What to work on: What lines in the material hold the string "gpsimd"? Copy out each of them.

★ ★ ★ ★ ★

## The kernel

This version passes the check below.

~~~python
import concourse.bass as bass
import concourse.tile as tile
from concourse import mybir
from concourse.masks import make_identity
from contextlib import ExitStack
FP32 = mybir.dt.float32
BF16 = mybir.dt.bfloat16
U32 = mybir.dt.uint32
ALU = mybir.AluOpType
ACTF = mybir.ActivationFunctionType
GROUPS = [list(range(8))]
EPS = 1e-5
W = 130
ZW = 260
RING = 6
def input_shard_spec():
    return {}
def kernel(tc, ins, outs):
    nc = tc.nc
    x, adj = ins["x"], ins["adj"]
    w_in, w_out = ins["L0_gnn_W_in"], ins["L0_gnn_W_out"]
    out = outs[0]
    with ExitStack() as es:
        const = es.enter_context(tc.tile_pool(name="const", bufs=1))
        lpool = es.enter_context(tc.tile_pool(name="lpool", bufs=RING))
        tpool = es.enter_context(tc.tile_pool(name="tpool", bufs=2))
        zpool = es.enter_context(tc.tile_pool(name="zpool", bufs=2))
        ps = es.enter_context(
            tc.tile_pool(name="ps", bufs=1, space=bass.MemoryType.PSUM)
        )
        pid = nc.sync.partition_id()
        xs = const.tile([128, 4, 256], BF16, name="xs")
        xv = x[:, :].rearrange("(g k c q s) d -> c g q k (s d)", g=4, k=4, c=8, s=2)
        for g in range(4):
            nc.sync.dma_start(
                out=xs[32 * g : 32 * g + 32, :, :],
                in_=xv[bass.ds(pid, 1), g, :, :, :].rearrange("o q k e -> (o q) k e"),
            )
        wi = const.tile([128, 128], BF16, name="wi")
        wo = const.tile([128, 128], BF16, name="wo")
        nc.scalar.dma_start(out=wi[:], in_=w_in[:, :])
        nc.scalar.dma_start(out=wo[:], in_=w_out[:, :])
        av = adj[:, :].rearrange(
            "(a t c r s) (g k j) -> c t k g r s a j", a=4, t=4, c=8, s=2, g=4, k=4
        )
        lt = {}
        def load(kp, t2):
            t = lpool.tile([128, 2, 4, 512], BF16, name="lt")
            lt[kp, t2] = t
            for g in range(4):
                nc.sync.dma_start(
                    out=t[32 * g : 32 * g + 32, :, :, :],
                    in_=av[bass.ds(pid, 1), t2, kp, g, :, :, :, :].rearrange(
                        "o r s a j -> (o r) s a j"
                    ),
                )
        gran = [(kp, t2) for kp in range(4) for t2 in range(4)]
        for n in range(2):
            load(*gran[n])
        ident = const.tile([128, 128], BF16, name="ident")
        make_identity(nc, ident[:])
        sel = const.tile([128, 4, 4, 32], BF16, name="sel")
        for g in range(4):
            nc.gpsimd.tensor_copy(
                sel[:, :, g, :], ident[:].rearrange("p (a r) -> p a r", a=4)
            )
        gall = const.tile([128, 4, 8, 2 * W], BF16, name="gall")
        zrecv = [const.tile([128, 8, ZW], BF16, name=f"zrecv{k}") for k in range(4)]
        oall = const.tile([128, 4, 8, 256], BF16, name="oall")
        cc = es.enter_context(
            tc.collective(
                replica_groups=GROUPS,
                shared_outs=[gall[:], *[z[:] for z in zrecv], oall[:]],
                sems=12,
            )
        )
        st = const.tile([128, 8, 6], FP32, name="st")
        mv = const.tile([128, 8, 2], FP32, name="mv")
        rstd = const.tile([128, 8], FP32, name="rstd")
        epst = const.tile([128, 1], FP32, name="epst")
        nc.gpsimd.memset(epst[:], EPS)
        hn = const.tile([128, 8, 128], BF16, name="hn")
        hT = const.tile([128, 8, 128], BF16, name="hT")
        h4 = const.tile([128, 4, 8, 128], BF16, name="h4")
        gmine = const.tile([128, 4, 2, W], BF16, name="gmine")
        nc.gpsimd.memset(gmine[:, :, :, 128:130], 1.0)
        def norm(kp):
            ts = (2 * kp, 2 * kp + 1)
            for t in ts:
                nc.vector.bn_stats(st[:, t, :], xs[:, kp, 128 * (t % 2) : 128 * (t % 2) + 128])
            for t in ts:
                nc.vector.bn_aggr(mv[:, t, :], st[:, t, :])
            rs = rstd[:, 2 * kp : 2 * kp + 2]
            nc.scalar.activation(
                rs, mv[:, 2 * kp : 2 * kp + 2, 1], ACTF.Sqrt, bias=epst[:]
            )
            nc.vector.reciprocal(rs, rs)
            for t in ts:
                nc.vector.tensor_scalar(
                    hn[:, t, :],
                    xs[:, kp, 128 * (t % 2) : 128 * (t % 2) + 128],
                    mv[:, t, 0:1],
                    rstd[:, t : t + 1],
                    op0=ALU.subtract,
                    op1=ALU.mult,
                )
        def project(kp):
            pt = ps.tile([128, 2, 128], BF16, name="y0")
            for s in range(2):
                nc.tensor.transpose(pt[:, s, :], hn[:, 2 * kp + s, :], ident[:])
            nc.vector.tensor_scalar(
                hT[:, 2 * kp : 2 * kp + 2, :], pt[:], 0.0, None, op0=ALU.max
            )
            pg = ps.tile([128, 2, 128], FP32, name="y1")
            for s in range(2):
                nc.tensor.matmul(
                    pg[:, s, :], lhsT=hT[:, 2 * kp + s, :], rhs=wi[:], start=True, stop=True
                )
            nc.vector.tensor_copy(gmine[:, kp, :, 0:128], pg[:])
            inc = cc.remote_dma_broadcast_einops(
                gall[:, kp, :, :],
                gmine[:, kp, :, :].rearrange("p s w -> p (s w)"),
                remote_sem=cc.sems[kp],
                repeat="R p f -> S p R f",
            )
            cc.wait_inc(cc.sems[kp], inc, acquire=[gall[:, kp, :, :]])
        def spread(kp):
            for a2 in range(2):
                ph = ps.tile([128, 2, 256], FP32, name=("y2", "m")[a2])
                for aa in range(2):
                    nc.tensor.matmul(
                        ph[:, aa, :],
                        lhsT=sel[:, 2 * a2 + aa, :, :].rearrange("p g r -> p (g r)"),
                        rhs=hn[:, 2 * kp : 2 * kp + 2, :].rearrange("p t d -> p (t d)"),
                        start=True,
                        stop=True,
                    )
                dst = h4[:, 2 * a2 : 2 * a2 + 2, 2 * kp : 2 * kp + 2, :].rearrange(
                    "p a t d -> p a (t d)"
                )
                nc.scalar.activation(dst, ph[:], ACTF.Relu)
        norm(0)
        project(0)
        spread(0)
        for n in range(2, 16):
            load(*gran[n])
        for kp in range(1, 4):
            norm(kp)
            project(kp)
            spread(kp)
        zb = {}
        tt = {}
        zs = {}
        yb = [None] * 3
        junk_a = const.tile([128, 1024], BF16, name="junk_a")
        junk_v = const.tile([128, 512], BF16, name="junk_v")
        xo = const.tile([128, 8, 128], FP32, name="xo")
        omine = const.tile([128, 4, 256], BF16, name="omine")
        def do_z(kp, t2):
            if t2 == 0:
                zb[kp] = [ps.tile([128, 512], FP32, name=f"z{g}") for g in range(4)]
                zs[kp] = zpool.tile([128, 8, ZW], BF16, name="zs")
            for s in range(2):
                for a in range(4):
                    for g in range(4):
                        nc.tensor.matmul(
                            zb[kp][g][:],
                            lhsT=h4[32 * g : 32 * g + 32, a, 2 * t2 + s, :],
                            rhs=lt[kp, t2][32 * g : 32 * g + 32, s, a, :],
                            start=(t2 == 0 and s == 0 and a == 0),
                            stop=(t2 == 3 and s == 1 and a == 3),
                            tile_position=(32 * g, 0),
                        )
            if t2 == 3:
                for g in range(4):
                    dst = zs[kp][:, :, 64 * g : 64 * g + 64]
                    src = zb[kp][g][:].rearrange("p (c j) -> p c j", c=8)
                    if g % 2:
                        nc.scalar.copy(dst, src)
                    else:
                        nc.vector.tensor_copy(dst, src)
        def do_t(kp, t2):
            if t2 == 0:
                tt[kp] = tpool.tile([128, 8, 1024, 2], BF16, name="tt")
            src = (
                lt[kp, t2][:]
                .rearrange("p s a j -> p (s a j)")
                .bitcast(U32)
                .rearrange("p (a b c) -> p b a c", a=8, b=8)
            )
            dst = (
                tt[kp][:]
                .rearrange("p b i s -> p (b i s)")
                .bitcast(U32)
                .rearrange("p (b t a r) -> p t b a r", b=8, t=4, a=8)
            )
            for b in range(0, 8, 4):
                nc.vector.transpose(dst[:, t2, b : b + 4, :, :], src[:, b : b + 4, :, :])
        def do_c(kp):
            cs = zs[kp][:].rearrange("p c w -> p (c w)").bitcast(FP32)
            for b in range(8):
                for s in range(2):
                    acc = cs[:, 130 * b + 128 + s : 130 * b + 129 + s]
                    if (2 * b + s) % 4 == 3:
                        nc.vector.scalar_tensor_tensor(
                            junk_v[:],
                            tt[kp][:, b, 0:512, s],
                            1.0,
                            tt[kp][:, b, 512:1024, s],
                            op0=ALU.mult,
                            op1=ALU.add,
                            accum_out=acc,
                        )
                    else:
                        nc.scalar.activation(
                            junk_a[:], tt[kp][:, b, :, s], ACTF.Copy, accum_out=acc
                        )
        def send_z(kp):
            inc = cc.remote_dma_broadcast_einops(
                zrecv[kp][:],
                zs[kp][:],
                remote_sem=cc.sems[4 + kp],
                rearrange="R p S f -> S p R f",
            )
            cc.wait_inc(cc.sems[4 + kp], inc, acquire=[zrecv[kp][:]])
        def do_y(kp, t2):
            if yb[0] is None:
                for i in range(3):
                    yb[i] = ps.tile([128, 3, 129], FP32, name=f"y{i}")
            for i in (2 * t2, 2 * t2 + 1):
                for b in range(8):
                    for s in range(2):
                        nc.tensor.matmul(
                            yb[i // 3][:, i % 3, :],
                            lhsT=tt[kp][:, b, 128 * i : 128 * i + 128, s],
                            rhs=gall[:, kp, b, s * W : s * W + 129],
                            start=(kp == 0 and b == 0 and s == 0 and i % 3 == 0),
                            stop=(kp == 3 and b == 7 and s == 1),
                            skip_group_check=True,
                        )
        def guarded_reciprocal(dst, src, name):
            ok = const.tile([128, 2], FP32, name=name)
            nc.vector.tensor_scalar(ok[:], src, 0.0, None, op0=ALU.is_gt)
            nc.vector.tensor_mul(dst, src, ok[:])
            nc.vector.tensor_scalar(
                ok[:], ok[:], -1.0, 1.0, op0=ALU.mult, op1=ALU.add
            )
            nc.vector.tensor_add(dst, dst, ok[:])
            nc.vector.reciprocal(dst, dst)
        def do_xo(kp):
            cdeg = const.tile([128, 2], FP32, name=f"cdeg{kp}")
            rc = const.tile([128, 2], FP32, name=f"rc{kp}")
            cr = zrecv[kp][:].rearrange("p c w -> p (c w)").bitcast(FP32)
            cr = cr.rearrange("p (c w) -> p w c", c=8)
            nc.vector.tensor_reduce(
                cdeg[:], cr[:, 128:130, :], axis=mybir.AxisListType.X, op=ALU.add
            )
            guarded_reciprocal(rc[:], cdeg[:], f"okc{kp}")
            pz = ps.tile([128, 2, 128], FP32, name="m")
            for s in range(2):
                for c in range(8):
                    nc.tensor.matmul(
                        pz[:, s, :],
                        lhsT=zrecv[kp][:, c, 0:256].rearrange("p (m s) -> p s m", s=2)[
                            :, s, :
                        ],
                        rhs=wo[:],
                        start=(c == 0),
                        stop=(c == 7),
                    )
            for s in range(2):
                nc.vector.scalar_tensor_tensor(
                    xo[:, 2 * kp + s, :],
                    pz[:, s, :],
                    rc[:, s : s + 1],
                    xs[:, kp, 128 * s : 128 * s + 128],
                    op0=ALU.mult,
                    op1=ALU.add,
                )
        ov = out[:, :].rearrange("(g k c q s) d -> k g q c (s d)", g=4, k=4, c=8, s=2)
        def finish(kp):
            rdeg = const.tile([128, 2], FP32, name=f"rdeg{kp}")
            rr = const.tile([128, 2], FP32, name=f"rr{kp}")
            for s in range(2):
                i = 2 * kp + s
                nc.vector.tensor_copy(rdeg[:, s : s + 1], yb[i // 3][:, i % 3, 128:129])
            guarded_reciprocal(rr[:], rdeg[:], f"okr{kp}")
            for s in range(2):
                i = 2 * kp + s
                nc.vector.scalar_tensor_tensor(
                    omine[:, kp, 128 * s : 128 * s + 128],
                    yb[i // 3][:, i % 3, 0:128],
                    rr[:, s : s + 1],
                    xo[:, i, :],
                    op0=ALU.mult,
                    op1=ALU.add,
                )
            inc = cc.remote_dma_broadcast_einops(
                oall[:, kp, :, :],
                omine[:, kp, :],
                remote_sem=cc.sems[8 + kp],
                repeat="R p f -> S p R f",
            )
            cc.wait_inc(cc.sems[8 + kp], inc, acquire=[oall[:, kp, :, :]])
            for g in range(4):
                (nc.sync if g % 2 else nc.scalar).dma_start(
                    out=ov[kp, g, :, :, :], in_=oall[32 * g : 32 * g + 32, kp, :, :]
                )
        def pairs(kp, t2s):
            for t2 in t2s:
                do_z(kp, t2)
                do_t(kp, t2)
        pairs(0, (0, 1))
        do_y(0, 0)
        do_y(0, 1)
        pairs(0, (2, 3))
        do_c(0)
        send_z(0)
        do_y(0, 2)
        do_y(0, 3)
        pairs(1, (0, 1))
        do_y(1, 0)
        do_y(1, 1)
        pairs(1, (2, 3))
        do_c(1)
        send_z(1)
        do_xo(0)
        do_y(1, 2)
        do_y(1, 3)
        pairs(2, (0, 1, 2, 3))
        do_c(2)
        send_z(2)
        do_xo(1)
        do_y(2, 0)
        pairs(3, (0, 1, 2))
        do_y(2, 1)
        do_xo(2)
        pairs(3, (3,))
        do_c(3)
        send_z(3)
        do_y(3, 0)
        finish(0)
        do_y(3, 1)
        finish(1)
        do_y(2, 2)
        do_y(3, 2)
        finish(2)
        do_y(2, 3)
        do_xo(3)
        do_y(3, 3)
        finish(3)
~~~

★ ★ ★ ★ ★

Exercise result:
            nc.gpsimd.tensor_copy(
        nc.gpsimd.memset(epst[:], EPS)
        nc.gpsimd.memset(gmine[:, :, :, 128:130], 1.0)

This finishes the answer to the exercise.